Irish history is lost in the infamous mists of time (so Irish) and buried under the bright green of the island’s sod (again, so Irish). Popular history speaks of Celts as being the “indigenous” people of an Eire (Ireland) who were colonized and disinherited by evil Norman and English invaders (aided by their minion warriors and settlers of Scotland).

It is much more complicated, of course. The history of Eire is indeed very much like that of North America (Turtle Island): a constant series of invasions, occupation, colonization, and war. The first known humans to occupy the island, probably still connected to Britain and the continent at the time are called “mesolithic” (middle stone age) hunters and gatherers. These people, and perhaps those who settled among them later and called megalithic builders and farmers, are perhaps remembered as the Fir Bolg, a face of giants defeated by the invading Tuatha Dé Danann of Irish mythology.

These first several groups of people are believed to have moved up the western coast of Europe, originating in the Mediterranean and Iberia. No empires or real kingdoms: just tribes (clans) and perhaps small city states. But they are not the ancestors of modern Irish people.

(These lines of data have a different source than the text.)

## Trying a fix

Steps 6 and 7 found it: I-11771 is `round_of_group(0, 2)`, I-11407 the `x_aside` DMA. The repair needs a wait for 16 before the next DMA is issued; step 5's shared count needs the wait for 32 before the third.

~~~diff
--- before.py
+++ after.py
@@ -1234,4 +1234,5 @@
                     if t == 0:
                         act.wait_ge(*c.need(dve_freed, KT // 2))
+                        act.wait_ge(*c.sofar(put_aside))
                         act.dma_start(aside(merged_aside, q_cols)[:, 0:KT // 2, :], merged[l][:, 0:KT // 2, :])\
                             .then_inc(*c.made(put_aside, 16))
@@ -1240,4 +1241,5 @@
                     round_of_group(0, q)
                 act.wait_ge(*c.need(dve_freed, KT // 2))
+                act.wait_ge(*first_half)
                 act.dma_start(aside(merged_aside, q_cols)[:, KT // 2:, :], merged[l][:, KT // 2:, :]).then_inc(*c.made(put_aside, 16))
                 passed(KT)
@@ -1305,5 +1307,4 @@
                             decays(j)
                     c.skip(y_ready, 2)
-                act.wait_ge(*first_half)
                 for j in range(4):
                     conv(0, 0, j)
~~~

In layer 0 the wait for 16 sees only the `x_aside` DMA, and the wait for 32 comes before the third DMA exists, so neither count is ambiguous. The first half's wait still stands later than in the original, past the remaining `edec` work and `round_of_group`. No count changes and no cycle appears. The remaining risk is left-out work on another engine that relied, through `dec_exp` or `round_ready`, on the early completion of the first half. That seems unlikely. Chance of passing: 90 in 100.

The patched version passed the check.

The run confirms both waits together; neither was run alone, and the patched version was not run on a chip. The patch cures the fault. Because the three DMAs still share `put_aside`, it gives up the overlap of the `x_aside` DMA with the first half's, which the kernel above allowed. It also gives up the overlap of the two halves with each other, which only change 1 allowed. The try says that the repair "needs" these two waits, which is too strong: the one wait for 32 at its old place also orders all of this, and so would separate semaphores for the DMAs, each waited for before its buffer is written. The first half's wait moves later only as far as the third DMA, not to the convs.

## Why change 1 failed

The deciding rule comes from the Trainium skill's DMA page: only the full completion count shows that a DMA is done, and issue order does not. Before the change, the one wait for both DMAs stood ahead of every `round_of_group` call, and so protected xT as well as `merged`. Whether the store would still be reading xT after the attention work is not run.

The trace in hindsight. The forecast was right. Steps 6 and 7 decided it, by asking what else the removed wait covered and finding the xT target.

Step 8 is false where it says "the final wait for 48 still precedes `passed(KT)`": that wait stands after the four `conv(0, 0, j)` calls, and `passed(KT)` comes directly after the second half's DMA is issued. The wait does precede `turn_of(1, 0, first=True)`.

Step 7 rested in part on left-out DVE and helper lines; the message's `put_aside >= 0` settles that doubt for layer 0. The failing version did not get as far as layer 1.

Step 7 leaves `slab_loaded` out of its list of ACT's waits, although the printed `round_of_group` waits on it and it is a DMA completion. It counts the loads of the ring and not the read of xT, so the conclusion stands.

Enter the Celts: a people who apparently spread out of somewhere in central or eastern Europe, perhaps the Danube basin. And spread out, invading and taking control of a vast arc of Europe, from Iberia to Anatolia, and including the British Isles.

But though Celtic (Gaelic) culture is the heart of culture of both the Irish Republic and the principality of Northern Ireland, the story does not end there. The Norse, the Vikings who raided and invaded, and settled all along the coasts of Britain and Europe, had even a greater impact on Ireland: driving the “native” Celts deep into the fens and hills, seizing crowns and power as well as land. Much of the physical nature of modern Irish lads and lasses is the gift of Scandinavian ancestors.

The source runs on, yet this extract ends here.